- Country: Australia
- Language: English
- Genre: Science fiction

Publication
- Published in: Interzone
- Publication type: Periodical
- Publisher: TTA Press
- Media type: Print
- Publication date: April 1997

= Reasons to Be Cheerful (short story) =

1997 short story by Greg Egan

'

"Reasons to Be Cheerful" is a science-fiction short story by Australian writer Greg Egan, first published in Interzone 118 in April of 1997. The short story was included in the collections Luminous in 1998 and The Best of Greg Egan in 2020.

== Plot ==
In 2004, twelve-year-old Mark suddenly enters a state of constant happiness. After also losing balance when walking, a medulloblastoma is discovered in his brain causing higher levels of Leu-enkephalin, which binds to the same receptors as morphine or heroin and hence is the reason for his happiness. Mark physically cannot be sad about the diagnosis. After the medulloblastoma is removed, he becomes depressive and his relationship with his parents worsens. Psychologists assume that he now associates happiness with a return of the tumor. In 2023, Mark has reflected for many years about happiness just being a result of chemical reactions in the brain and to possibly be meaningless. He travels to Cape Town in South Africa to undergo a surgery, during which cavities from dead neurons in his brain will be filled with a special foam forming a new neural network combined from that of four thousand dead strangers. The surgery gives him the ability to choose what to be happy about and he can indeed enjoy every piece of art and music presented to him. He now wonders if this happiness is actually real and whether the four thousand dead strangers in his head will now always lead him down the path of least resistance. He reflects again, that when making choices for the causes for his happiness, he must be able to live with the possibility of them being wrong. Mark returns to Sydney and takes a job in a bookstore, in which he can use spare time to read its books, and begins to date Julia, who comes by there often. His father visits him one day and asks, if he is happy now, to which Mark replies that he is.

== Translation ==
The short story was translated in German (1999), French (1999), Italian (2001), Japanese (2001) and Spanish (2002).

== Background ==
Egan said that writing the short story took three months in an interview with Russell B. Farr in 1997. He later elaborated to have thought about the central premise for a few years in an interview with David Conyers for Virtual Worlds and Imagined Futures in 2009. In the latter he considers it to be his favorite short story as it "felt [....] like a jigsaw puzzle that couldn’t have been put together any other way.“ He added that "more than ten years later", he is "still happy with every word", which "doesn’t happen often."

== Reception ==

=== Reviews ===
Russell Letson, writing in Locus, states that the short story "pursues the nature and genesis of emotional states – the ‘‘reasons’’ are entirely neurochemical-physiological, and the mechanism of feeling is literally a mechanism – a computational prosthetic intended to repair neurological damage to the pleasure centers."

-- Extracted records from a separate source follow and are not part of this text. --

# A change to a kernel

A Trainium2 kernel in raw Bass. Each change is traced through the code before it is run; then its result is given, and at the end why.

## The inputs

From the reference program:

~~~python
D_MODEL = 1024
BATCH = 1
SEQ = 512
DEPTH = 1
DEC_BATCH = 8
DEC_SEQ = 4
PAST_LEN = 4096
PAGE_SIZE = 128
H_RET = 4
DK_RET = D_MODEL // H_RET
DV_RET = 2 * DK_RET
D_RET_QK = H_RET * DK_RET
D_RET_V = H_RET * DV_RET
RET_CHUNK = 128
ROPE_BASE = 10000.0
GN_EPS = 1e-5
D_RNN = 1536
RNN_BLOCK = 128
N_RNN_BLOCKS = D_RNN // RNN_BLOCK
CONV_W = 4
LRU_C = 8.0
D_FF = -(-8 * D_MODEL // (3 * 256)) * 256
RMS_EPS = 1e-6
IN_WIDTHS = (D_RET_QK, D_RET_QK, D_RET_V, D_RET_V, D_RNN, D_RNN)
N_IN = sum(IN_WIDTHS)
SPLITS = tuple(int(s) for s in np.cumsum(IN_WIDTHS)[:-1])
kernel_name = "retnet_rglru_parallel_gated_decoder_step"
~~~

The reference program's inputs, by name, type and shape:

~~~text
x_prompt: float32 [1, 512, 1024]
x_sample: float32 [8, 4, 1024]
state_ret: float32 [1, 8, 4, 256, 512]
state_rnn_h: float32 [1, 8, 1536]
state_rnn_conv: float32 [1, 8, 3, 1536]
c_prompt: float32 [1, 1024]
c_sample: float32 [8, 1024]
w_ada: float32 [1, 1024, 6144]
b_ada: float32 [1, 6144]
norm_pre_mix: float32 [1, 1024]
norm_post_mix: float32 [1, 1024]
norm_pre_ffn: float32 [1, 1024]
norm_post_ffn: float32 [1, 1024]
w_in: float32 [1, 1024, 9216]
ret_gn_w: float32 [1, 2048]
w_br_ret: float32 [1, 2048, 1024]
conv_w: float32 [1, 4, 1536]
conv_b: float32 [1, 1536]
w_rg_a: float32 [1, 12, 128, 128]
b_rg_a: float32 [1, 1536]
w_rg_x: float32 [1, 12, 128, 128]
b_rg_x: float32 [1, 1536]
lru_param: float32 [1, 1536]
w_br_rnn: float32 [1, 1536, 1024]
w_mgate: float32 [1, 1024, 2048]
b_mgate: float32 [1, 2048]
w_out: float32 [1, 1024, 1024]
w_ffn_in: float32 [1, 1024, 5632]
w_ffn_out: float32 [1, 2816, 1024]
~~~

Salik Shah, writing in Reactor, compared Mark to Frannie Goldsmith (from Stephen King's The Stand), and doubted that Frannie would have accepted an equivalent medical procedure. He concluded that "Egan’s characters can be as real as King’s."

=== Awards ===
The short story won the Japanese Seiun Award in 2002. It was also nominated for an Aurealis Award and a Ditmar Award, both in 1998. It reached the 5th place in the Reader Poll of the Locus Award in 1998 and won the Interzone Readers Poll in 1998.